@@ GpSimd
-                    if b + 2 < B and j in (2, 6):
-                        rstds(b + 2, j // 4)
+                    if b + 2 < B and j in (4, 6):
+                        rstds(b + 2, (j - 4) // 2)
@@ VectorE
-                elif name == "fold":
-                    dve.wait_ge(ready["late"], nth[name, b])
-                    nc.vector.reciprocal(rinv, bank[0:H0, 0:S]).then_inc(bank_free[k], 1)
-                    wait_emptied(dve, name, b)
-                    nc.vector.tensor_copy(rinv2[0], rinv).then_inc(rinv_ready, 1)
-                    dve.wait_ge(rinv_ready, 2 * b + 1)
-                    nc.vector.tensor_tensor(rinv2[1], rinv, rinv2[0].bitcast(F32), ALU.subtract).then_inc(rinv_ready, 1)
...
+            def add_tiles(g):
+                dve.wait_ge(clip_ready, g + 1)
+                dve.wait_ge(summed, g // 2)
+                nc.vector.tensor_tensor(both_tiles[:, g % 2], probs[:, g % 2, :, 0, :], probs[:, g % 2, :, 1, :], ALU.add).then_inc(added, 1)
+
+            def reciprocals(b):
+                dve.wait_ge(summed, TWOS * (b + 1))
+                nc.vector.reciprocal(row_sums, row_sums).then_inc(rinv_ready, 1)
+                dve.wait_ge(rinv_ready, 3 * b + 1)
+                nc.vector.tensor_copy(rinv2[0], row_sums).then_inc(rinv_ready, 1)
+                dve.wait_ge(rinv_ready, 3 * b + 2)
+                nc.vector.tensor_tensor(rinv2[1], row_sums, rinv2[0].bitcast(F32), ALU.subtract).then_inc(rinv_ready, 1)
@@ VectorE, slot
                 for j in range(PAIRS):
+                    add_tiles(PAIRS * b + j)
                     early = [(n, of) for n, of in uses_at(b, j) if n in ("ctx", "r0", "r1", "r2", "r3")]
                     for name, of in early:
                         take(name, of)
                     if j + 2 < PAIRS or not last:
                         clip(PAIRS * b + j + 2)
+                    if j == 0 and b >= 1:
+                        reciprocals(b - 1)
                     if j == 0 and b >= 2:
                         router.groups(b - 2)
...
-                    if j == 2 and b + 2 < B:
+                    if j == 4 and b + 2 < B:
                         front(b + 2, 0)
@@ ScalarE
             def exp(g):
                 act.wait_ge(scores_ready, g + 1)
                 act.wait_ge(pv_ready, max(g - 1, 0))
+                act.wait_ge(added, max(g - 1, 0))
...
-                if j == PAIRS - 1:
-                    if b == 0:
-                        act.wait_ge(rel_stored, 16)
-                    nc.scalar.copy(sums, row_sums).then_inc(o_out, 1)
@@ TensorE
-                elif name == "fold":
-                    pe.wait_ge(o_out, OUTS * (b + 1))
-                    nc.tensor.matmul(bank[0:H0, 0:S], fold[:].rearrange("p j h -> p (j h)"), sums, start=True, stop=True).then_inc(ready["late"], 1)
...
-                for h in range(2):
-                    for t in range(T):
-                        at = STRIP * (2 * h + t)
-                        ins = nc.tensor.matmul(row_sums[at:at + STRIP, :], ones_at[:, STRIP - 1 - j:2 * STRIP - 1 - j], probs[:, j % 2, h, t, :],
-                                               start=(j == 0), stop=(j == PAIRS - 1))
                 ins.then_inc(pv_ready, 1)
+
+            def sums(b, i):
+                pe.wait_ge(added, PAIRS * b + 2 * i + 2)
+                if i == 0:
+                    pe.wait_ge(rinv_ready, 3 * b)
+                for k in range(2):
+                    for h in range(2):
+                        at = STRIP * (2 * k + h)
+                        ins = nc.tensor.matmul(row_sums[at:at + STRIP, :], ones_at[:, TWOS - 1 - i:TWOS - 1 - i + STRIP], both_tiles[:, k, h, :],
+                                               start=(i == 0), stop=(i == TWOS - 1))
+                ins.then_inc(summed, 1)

**GOAL OF THE EXERCISE:** Above are the records; please copy exactly their first line and each line after it through the line containing "add_tiles(PAIRS * b + j)", and no line after that.

**ANSWER TO THE PROBLEM:**
@@ GpSimd
-                    if b + 2 < B and j in (2, 6):
-                        rstds(b + 2, j // 4)
+                    if b + 2 < B and j in (4, 6):
+                        rstds(b + 2, (j - 4) // 2)
@@ VectorE
-                elif name == "fold":
-                    dve.wait_ge(ready["late"], nth[name, b])
-                    nc.vector.reciprocal(rinv, bank[0:H0, 0:S]).then_inc(bank_free[k], 1)
-                    wait_emptied(dve, name, b)
-                    nc.vector.tensor_copy(rinv2[0], rinv).then_inc(rinv_ready, 1)
-                    dve.wait_ge(rinv_ready, 2 * b + 1)
-                    nc.vector.tensor_tensor(rinv2[1], rinv, rinv2[0].bitcast(F32), ALU.subtract).then_inc(rinv_ready, 1)
...
+            def add_tiles(g):
+                dve.wait_ge(clip_ready, g + 1)
+                dve.wait_ge(summed, g // 2)
+                nc.vector.tensor_tensor(both_tiles[:, g % 2], probs[:, g % 2, :, 0, :], probs[:, g % 2, :, 1, :], ALU.add).then_inc(added, 1)
+
+            def reciprocals(b):
+                dve.wait_ge(summed, TWOS * (b + 1))
+                nc.vector.reciprocal(row_sums, row_sums).then_inc(rinv_ready, 1)
+                dve.wait_ge(rinv_ready, 3 * b + 1)
+                nc.vector.tensor_copy(rinv2[0], row_sums).then_inc(rinv_ready, 1)
+                dve.wait_ge(rinv_ready, 3 * b + 2)
+                nc.vector.tensor_tensor(rinv2[1], row_sums, rinv2[0].bitcast(F32), ALU.subtract).then_inc(rinv_ready, 1)
@@ VectorE, slot
                 for j in range(PAIRS):
+                    add_tiles(PAIRS * b + j)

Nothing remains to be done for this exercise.